Green Link Digital Bank stood out as an exception among digital banking operations. Its income surged four hundred forty-seven percent to forty-seven-point-eight million Singapore dollars while losses plunged by eighty-three percent to just over five million dollars, suggesting early signs of operational stability that could signal a pathway to profitability for the sector.
The Monetary Authority of Singapore has continued setting global benchmarks for digital asset regulation. The new Digital Token Service Provider framework has established standards that other jurisdictions are studying for their own regulatory approaches. The launch of the Singapore Payments Network and operationalization of Project Nexus are turning cross-border interoperability from theoretical concepts into practical reality.

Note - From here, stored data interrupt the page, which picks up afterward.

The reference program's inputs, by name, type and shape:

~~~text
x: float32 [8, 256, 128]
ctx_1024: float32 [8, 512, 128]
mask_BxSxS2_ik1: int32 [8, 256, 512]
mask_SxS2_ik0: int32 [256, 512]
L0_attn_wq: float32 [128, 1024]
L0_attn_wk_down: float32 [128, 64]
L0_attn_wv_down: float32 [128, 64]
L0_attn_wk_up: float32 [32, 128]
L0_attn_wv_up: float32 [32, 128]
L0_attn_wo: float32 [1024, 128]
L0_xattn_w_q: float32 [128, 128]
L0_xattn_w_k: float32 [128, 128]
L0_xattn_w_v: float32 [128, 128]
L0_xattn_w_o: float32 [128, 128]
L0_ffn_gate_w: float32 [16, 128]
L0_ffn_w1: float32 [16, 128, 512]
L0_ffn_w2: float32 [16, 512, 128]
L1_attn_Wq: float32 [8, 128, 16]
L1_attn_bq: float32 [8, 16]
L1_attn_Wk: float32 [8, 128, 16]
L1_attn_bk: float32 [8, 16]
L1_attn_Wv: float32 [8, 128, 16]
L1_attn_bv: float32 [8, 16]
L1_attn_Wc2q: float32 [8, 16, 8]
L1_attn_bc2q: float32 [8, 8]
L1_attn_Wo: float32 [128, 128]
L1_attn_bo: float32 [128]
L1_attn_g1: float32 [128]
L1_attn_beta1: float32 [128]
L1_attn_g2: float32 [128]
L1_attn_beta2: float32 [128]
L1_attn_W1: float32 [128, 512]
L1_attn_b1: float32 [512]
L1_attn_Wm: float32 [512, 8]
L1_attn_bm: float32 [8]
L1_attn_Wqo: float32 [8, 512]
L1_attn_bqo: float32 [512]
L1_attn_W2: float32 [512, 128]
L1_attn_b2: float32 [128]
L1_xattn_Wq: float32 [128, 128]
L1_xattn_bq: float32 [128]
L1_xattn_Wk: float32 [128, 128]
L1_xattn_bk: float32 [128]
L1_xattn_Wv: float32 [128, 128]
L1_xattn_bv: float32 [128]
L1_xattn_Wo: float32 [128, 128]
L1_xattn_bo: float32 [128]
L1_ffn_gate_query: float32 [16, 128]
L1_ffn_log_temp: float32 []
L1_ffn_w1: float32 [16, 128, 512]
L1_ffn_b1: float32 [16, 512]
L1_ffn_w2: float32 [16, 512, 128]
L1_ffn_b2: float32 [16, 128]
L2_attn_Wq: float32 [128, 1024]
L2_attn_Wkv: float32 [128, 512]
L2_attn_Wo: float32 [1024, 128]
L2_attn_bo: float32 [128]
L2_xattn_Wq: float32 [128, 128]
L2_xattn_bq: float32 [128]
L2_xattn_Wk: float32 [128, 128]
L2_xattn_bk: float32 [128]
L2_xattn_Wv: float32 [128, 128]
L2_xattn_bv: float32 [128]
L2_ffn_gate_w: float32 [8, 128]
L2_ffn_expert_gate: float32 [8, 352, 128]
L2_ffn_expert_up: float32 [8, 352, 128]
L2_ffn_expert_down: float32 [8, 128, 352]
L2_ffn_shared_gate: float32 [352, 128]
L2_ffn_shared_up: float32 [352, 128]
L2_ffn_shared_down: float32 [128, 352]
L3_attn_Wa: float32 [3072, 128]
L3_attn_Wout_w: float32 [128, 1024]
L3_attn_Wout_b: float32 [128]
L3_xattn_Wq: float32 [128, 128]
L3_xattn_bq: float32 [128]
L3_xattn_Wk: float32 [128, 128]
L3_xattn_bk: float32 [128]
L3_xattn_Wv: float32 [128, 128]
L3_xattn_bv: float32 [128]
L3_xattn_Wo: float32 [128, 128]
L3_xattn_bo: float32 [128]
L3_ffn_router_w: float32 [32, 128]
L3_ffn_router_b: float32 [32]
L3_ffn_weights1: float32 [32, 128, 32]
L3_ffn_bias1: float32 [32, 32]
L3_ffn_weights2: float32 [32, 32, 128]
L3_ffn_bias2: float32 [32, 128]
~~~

Project Nexus has connected Singapore with Thailand, Indonesia, and Malaysia, facilitating seamless transactions across ASEAN member states. The initiative expanded from five founding central banks to nine participants, adding Vietnam, Brunei, Laos, and Cambodia to the Regional Payment Connectivity initiative. Eight national QR payment systems are now interconnected, dramatically reducing friction in cross-border commerce.
Brunei Darussalam has identified fintech as a key driver in increasing the financial sector's contribution to eight percent of GDP by 2035, up from five-point-six percent in 2020, according to the nation's Financial Sector Blueprint. The country has established a Fintech Regulatory Sandbox enabling qualified companies to trial products in flexible regulatory environments for limited periods within set boundaries.

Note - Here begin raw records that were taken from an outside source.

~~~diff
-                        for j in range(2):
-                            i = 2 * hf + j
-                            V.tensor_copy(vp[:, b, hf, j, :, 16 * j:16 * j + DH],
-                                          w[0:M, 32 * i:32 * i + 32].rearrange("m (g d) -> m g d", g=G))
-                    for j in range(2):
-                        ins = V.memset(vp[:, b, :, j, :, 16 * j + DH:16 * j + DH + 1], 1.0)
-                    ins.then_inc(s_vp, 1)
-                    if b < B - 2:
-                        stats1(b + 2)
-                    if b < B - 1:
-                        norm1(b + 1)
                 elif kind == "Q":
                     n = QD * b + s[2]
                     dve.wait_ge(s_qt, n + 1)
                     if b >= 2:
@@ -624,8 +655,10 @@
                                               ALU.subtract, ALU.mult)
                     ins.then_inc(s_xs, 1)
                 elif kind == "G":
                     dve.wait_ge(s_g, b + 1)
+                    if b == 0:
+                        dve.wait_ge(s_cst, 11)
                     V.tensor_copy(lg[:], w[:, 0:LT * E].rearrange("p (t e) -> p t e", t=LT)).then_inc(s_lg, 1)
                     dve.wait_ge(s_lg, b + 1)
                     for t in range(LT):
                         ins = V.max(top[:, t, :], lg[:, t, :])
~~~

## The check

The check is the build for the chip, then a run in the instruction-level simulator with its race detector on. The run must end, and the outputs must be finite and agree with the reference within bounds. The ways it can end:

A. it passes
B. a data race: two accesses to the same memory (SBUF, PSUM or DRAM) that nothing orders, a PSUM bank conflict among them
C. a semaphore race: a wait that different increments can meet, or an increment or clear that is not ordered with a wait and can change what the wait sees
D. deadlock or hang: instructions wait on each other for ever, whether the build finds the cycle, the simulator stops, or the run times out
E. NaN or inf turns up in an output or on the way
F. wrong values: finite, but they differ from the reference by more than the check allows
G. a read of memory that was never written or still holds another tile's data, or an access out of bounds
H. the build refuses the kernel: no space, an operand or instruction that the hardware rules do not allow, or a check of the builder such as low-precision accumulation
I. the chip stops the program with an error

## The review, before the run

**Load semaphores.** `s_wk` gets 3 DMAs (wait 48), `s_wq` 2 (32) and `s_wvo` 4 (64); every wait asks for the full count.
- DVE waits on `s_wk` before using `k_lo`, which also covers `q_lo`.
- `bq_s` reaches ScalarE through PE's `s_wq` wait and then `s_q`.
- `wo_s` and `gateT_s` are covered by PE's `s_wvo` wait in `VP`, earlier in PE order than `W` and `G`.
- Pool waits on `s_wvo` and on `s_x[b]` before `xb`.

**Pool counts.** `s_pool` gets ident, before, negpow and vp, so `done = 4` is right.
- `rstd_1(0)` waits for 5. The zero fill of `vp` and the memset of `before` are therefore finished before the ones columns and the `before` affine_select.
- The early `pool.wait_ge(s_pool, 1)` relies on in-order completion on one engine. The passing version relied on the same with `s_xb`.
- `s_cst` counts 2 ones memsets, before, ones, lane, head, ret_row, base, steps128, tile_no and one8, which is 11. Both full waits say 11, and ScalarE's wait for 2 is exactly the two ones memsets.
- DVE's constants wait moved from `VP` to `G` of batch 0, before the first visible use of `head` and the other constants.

Bank Islam Brunei Darussalam has committed to full digital transformation, with senior officials emphasizing that enhanced systems will modernize operations and adopt the highest global standards for safety, security, and availability by 2025. These advancements will help BIBD expand and synchronize operations outside Brunei, extending the bank's regional footprint.

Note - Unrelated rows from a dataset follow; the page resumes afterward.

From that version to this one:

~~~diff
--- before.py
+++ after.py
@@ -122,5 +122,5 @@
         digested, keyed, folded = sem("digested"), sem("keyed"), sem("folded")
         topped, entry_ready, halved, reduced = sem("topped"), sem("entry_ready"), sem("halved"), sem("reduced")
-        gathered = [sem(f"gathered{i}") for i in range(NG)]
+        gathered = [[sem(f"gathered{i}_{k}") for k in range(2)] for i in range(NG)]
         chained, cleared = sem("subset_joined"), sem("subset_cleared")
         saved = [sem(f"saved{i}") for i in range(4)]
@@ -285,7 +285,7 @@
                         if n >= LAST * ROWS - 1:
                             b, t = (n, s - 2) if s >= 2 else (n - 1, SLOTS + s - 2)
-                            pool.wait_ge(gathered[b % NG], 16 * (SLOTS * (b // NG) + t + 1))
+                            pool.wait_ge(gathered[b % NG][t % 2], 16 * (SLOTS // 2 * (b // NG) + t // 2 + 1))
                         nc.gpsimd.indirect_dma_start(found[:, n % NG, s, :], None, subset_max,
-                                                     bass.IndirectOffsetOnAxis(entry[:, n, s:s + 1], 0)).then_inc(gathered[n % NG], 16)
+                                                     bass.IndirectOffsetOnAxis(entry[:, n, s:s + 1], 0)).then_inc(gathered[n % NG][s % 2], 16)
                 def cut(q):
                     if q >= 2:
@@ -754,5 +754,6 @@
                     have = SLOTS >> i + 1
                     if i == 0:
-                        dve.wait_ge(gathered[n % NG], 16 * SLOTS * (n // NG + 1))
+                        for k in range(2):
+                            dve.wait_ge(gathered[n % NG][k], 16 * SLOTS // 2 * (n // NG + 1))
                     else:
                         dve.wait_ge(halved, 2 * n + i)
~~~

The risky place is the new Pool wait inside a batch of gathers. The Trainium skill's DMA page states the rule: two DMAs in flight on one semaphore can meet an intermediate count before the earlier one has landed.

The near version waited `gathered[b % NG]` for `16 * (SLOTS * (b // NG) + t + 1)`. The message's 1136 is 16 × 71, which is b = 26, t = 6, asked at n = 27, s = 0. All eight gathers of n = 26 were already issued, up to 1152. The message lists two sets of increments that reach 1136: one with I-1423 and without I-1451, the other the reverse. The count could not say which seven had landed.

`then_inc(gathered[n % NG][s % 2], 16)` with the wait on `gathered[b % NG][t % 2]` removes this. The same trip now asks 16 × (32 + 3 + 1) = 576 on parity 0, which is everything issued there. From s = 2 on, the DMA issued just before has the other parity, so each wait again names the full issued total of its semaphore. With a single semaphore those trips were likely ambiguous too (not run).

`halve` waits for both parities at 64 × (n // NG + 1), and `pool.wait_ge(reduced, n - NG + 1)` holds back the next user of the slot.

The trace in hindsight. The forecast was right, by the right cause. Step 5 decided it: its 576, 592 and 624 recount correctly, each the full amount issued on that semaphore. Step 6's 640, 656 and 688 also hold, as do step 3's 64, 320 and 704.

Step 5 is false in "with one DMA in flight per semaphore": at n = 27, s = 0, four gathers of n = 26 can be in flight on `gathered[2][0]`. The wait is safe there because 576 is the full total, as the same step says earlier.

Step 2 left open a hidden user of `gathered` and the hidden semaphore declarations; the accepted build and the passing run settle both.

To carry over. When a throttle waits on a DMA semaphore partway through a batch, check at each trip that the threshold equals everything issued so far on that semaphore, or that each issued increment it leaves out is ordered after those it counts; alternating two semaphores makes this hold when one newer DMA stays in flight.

Brunei's Deputy Minister of Finance and Economy noted at recent forums that the country is seeing rapid advancements in fintech, with increased adoption of digital insurance, mobile payments, and cashless transactions in both public and private sectors. More businesses are accepting cashless payments beyond debit and credit cards, including QuickPay, Progresif Pay, and Pocket, transforming the commercial landscape.
The high ratio of foreign workers in Brunei, approximately one hundred thousand accounting for about twenty-three percent of total population, provides substantial market opportunity for low-cost digital remittance solutions. This demographic characteristic positions fintech companies to address significant unmet demand for affordable international money transfer services.
Singapore has strengthened its position as Southeast Asia's AI investment hub, drawing one-point-three-one billion dollars in private AI funding between the second half of 2024 and first half of 2025, representing fifty-five percent of all ASEAN-10 AI investment. Revenue from apps marketing AI features almost doubled over the same period, reflecting strong commercial traction.
AI adoption is deeply embedded in everyday behavior across Singapore. Sixty-five percent of users interact with AI tools daily, and eighty-nine percent are willing to grant data access to AI agents. This high level of trust makes Singapore an attractive launch market for agentic AI and AI-powered financial products that require substantial user data to function effectively.
Wealthtech, regtech, and regulated crypto service providers have emerged as the next strongest verticals after payments in Singapore, accounting for twelve-point-seven percent, twelve-point-three percent, and eight-point-one percent respectively. This underscores Singapore's shift toward compliance-driven innovation and asset digitization, areas where regulatory clarity provides competitive advantages.
The ASEAN Fintech Festival celebrated its tenth anniversary in 2025, marking a decade of regional collaboration and innovation. The milestone coincides with Southeast Asia's digital economy approaching a valuation of three hundred billion dollars, more than one-and-a-half times initial 2016 projections, demonstrating the sector's resilience and growth trajectory.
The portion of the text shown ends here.